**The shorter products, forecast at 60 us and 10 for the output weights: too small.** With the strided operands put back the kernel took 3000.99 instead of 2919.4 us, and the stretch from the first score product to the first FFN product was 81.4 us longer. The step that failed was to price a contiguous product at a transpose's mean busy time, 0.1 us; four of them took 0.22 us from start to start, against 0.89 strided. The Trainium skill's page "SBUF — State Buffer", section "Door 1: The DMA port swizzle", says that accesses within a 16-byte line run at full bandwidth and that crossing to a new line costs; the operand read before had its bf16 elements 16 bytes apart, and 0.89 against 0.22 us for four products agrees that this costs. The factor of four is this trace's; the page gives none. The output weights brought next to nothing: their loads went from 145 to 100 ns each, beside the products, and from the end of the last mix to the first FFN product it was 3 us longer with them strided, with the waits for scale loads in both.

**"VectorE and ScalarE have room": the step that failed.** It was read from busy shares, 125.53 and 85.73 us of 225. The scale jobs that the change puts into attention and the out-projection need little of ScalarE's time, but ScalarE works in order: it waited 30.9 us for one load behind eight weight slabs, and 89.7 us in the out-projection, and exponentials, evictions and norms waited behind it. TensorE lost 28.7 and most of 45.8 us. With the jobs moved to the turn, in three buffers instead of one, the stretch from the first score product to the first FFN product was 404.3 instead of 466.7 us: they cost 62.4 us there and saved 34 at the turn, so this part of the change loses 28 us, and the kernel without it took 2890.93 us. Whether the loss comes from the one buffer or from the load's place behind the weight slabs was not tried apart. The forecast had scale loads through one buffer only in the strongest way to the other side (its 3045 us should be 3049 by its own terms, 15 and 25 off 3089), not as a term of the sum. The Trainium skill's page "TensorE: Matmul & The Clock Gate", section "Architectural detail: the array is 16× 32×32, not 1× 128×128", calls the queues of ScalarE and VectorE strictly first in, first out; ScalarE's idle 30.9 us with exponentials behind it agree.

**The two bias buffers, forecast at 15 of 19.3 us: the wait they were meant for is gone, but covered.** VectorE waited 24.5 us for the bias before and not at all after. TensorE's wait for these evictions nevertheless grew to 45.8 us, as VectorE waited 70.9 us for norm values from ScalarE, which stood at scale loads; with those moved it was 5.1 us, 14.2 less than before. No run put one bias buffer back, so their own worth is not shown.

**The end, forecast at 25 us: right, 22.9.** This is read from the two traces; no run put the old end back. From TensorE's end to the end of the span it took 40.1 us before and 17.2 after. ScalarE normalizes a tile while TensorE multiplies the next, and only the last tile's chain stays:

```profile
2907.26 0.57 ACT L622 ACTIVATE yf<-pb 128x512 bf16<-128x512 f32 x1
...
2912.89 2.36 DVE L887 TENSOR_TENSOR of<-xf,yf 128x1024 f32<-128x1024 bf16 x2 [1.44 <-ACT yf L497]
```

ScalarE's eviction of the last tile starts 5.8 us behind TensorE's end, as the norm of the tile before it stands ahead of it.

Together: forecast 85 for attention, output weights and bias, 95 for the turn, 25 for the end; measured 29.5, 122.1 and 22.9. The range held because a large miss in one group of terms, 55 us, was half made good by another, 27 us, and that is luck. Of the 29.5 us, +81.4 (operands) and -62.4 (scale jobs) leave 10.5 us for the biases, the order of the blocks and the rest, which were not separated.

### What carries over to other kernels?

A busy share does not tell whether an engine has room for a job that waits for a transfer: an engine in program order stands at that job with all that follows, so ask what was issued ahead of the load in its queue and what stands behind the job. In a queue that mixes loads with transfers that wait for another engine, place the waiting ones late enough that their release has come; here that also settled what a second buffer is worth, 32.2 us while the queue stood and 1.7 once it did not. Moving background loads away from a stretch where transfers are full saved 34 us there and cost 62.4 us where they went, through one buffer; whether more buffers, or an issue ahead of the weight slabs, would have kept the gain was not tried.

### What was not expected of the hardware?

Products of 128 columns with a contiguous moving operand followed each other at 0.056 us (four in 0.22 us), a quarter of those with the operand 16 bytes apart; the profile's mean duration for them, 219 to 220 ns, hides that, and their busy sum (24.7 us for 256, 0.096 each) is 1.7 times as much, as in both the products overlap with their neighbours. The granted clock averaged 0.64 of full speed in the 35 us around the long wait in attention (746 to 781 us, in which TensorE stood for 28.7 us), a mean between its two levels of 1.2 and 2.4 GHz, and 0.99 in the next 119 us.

------

EXERCISE GOAL ▸ What's wanted is each line above, transcribed with nothing altered.

OUTPUT FOR THIS EXERCISE ▸
**The shorter products, forecast at 60 us and 10 for the output weights: too small.** With the strided operands put back the kernel took 3000.99 instead of 2919.4 us, and the stretch from the first score product to the first FFN product was 81.4 us longer. The step that failed was to price a contiguous product at a transpose's mean busy time, 0.1 us; four of them took 0.22 us from start to start, against 0.89 strided. The Trainium skill's page "SBUF — State Buffer", section "Door 1: The DMA port swizzle", says that accesses within a 16-byte line run at full bandwidth and that crossing to a new line costs; the operand read before had its bf16 elements 16 bytes apart, and 0.89 against 0.22 us for four products agrees that this costs. The factor of four is this trace's; the page gives none. The output weights brought next to nothing: their loads went from 145 to 100 ns each, beside the products, and from the end of the last mix to the first FFN product it was 3 us longer with them strided, with the waits for scale loads in both.

**"VectorE and ScalarE have room": the step that failed.** It was read from busy shares, 125.53 and 85.73 us of 225. The scale jobs that the change puts into attention and the out-projection need little of ScalarE's time, but ScalarE works in order: it waited 30.9 us for one load behind eight weight slabs, and 89.7 us in the out-projection, and exponentials, evictions and norms waited behind it. TensorE lost 28.7 and most of 45.8 us. With the jobs moved to the turn, in three buffers instead of one, the stretch from the first score product to the first FFN product was 404.3 instead of 466.7 us: they cost 62.4 us there and saved 34 at the turn, so this part of the change loses 28 us, and the kernel without it took 2890.93 us. Whether the loss comes from the one buffer or from the load's place behind the weight slabs was not tried apart. The forecast had scale loads through one buffer only in the strongest way to the other side (its 3045 us should be 3049 by its own terms, 15 and 25 off 3089), not as a term of the sum. The Trainium skill's page "TensorE: Matmul & The Clock Gate", section "Architectural detail: the array is 16× 32×32, not 1× 128×128", calls the queues of ScalarE and VectorE strictly first in, first out; ScalarE's idle 30.9 us with exponentials behind it agree.

**The two bias buffers, forecast at 15 of 19.3 us: the wait they were meant for is gone, but covered.** VectorE waited 24.5 us for the bias before and not at all after. TensorE's wait for these evictions nevertheless grew to 45.8 us, as VectorE waited 70.9 us for norm values from ScalarE, which stood at scale loads; with those moved it was 5.1 us, 14.2 less than before. No run put one bias buffer back, so their own worth is not shown.

**The end, forecast at 25 us: right, 22.9.** This is read from the two traces; no run put the old end back. From TensorE's end to the end of the span it took 40.1 us before and 17.2 after. ScalarE normalizes a tile while TensorE multiplies the next, and only the last tile's chain stays:

```profile
2907.26 0.57 ACT L622 ACTIVATE yf<-pb 128x512 bf16<-128x512 f32 x1
...
2912.89 2.36 DVE L887 TENSOR_TENSOR of<-xf,yf 128x1024 f32<-128x1024 bf16 x2 [1.44 <-ACT yf L497]
```

ScalarE's eviction of the last tile starts 5.8 us behind TensorE's end, as the norm of the tile before it stands ahead of it.

Together: forecast 85 for attention, output weights and bias, 95 for the turn, 25 for the end; measured 29.5, 122.1 and 22.9. The range held because a large miss in one group of terms, 55 us, was half made good by another, 27 us, and that is luck. Of the 29.5 us, +81.4 (operands) and -62.4 (scale jobs) leave 10.5 us for the biases, the order of the blocks and the rest, which were not separated.

### What carries over to other kernels?

A busy share does not tell whether an engine has room for a job that waits for a transfer: an engine in program order stands at that job with all that follows, so ask what was issued ahead of the load in its queue and what stands behind the job. In a queue that mixes loads with transfers that wait for another engine, place the waiting ones late enough that their release has come; here that also settled what a second buffer is worth, 32.2 us while the queue stood and 1.7 once it did not. Moving background loads away from a stretch where transfers are full saved 34 us there and cost 62.4 us where they went, through one buffer; whether more buffers, or an issue ahead of the weight slabs, would have kept the gain was not tried.

### What was not expected of the hardware?

Products of 128 columns with a contiguous moving operand followed each other at 0.056 us (four in 0.22 us), a quarter of those with the operand 16 bytes apart; the profile's mean duration for them, 219 to 220 ns, hides that, and their busy sum (24.7 us for 256, 0.096 each) is 1.7 times as much, as in both the products overlap with their neighbours. The granted clock averaged 0.64 of full speed in the 35 us around the long wait in attention (746 to 781 us, in which TensorE stood for 28.7 us), a mean between its two levels of 1.2 and 2.4 GHz, and 0.99 in the next 119 us.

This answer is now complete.